Dynamic Vegetation and Carbon Cycle Model

We have developed a dynamic land model (LM3V) able to simulate ecosystem dynamics and exchanges of water, energy and CO2 between land and atmosphere. LM3V is specifically designed to address the consequences of land-use/land-management changes including cropland and pasture dynamics, shifting cultivation, logging, fire, and resulting patterns of secondary regrowth. Our process-based model suggests a smaller net deforestation source than earlier bookkeeping models because it accounts for decelerated net conversion of primary forest to agriculture and for stronger secondary vegetation regrowth in tropical regions. The overall uncertainty is likely to be higher than the range reported here because of uncertainty in the biomass recovery under changing ambient conditions, including atmospheric CO2 concentration, nutrients availability and climate. Shevliakova et. al. 2009.

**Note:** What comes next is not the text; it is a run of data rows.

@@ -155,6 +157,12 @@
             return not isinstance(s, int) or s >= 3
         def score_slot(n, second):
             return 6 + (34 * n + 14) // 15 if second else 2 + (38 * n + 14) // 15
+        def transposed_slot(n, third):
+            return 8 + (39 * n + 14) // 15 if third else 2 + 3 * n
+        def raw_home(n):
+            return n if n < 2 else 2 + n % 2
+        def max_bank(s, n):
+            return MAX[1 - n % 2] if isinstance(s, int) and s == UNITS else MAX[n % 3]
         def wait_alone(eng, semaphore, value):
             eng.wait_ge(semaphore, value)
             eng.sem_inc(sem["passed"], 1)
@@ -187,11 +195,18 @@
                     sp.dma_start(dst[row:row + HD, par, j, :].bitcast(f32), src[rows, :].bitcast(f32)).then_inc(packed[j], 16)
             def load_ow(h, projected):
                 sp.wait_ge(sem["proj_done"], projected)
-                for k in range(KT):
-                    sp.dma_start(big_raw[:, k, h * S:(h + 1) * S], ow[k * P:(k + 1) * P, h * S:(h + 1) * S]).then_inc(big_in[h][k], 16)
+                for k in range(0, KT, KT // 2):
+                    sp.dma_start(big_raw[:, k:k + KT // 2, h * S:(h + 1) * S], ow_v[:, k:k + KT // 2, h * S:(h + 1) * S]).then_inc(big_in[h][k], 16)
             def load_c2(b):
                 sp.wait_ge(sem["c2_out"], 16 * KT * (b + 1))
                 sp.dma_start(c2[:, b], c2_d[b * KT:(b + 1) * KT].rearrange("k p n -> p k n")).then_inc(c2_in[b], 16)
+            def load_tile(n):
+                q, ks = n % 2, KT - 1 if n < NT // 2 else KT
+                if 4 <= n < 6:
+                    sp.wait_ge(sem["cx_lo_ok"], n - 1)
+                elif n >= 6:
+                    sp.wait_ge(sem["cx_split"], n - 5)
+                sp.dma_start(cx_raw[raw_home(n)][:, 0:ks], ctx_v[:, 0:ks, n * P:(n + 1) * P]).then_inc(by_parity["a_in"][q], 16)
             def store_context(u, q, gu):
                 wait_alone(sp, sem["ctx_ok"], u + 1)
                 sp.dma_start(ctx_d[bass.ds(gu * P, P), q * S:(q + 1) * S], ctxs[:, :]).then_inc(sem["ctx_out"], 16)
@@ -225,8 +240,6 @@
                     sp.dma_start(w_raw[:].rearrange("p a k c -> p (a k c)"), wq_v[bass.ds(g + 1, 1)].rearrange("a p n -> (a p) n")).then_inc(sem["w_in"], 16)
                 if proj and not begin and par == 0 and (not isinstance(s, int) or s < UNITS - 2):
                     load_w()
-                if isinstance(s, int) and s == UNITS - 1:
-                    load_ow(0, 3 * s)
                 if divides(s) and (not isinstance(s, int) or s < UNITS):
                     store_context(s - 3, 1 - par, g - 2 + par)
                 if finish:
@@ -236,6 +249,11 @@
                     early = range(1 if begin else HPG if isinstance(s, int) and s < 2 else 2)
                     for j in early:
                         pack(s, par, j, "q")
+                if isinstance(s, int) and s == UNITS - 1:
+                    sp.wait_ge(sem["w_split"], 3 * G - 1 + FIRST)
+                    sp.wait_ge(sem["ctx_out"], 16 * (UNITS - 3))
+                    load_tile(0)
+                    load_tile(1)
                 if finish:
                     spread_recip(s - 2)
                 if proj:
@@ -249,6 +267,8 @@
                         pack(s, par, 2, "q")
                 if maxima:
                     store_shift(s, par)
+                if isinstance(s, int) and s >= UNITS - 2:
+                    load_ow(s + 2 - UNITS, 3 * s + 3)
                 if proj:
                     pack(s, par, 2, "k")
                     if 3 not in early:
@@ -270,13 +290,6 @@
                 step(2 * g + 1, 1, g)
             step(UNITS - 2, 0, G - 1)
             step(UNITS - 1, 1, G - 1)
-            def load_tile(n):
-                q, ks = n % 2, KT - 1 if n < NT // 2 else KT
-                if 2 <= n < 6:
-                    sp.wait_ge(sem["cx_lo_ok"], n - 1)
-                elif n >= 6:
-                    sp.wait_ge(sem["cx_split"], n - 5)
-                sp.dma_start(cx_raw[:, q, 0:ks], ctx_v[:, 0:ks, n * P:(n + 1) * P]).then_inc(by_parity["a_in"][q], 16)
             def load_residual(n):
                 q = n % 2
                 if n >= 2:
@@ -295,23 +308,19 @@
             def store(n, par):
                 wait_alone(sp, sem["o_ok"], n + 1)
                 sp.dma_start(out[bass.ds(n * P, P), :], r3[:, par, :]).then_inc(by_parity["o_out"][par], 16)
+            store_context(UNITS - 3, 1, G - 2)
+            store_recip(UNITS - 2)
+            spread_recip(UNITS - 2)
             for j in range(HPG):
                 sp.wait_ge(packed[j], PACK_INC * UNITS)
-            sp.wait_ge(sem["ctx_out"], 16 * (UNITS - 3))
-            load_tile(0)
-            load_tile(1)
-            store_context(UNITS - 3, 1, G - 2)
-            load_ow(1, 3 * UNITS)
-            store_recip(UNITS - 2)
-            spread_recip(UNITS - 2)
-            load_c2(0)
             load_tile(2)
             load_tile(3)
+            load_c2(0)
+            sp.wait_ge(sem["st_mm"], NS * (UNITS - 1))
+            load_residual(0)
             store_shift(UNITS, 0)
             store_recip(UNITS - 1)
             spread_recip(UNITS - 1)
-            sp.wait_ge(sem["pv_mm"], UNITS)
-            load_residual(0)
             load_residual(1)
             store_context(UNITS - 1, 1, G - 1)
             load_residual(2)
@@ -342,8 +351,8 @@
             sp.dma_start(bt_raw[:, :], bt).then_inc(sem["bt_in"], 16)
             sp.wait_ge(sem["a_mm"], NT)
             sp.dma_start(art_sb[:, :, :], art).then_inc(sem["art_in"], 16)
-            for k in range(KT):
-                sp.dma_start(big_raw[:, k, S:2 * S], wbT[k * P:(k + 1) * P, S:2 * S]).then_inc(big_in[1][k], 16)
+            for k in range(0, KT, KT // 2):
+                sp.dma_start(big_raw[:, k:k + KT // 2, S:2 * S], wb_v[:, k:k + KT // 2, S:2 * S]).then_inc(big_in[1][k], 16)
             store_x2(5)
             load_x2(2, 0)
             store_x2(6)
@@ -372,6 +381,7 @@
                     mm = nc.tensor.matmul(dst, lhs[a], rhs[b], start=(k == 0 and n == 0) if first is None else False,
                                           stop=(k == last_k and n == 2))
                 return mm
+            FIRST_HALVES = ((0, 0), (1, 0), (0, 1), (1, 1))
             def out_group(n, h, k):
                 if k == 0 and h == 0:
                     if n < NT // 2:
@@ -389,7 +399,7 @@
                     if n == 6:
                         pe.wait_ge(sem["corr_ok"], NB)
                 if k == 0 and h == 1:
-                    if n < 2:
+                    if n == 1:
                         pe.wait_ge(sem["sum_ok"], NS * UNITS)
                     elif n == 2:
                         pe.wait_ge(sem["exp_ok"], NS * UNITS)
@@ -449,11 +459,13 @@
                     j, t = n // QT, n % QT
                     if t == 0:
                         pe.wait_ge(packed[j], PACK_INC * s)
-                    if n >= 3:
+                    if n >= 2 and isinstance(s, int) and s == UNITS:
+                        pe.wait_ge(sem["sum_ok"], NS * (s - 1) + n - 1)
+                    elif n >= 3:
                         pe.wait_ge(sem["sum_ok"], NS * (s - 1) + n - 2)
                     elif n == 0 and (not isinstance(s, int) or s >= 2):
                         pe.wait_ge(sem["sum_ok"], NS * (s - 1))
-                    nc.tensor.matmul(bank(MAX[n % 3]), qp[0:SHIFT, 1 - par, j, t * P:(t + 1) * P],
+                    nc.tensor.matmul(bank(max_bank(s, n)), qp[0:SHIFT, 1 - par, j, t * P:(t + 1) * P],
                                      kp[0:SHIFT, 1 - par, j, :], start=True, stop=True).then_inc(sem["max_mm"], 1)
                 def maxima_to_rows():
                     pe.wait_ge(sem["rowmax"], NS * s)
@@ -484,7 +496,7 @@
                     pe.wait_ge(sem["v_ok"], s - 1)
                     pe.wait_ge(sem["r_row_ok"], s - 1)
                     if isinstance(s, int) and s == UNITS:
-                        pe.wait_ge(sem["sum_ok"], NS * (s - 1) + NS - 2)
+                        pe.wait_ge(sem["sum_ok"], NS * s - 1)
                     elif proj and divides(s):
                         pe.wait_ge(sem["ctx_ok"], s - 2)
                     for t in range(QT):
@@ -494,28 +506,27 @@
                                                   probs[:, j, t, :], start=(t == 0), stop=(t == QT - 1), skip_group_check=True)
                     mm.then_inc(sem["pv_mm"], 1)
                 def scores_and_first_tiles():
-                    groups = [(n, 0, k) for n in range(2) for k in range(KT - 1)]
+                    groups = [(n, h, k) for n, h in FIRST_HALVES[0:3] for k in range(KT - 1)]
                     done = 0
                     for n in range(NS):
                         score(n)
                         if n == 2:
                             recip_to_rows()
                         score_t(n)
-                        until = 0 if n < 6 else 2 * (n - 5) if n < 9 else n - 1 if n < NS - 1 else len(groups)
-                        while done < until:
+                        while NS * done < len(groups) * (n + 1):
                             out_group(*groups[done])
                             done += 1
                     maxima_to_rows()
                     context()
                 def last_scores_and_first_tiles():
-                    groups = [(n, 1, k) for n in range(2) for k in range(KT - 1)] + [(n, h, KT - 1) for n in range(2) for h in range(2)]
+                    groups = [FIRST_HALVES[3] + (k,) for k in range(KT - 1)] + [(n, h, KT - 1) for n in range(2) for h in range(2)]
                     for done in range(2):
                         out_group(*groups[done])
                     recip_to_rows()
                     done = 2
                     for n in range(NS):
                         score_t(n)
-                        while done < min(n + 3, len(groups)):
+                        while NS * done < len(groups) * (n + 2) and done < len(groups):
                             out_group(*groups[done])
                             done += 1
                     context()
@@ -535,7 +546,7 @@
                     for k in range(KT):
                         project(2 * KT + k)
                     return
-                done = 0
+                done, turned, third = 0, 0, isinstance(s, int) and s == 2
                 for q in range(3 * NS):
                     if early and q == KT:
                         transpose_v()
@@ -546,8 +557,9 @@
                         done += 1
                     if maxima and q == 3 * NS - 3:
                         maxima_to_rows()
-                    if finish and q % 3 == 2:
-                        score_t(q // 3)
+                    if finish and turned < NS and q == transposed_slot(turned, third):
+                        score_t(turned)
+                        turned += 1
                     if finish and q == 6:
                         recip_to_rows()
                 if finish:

Representation of Land-use Change

The land model component (Shevliakova et al. 2009) of the GFDL ESMs (Dunne et al. 2012, 2013) is driven by scenarios of prescribed, annual, historical, land-use transition rates cumulative from 1500 (Chini et al. 2008; Hurtt et al. 2009), and includes wood harvesting and shifting cultivation. It is unique among CMIP5-class ESMs in that:

  • it simulates the growth and age structure of secondary vegetation over time, accounting for the different sizes of carbon stores in young vs. old vegetation regrowth.
  • the above- and below-ground carbon is accounted for underneath each subgrid tile, which represents 4 different land-use types, rather than each grid cell.

LM3 land-use transitions

An example of the subgrid tile structure and land-use transitions in GFDL-LM3V. A fraction of natural forest (fnc) is cleared for cropland; a fraction of natural forest (fns) is cut for wood harvesting and is left to regrow; a fraction of cropland (fcs) and a fraction of pasture (fps) are abandoned; and a fraction of secondary forest (fss) is harvested for wood. After transitions, the areas of natural, cropland, pasture and secondary tiles are updated and a new secondary tile (Se) is formed (Shevliakova et al. 2009, Fig. 1).

 

Historical Integrations with Land-use

CMIP5 ESM experimental design

Schematic of experimental design for integrating a historical experiment with land use using GFDL’s ESMs. The lines represent the global surface air temperature for the 1860 control (black) and historical and future (purple) integrations. The five lines (red – LU1500, green – LU1600, blue – LU1700, cyan – LU1750 and magenta – LU1800) correspond to GFDL-LM3V integrations started from the 1860 control where only historical land-use changes are applied. The blue line and star correspond to the GFDL ESM integrations for CMIP5 started from the 1860 control where only historical land-use changes are applied starting in 1700 (Sentman et al. 2011, Fig. 1).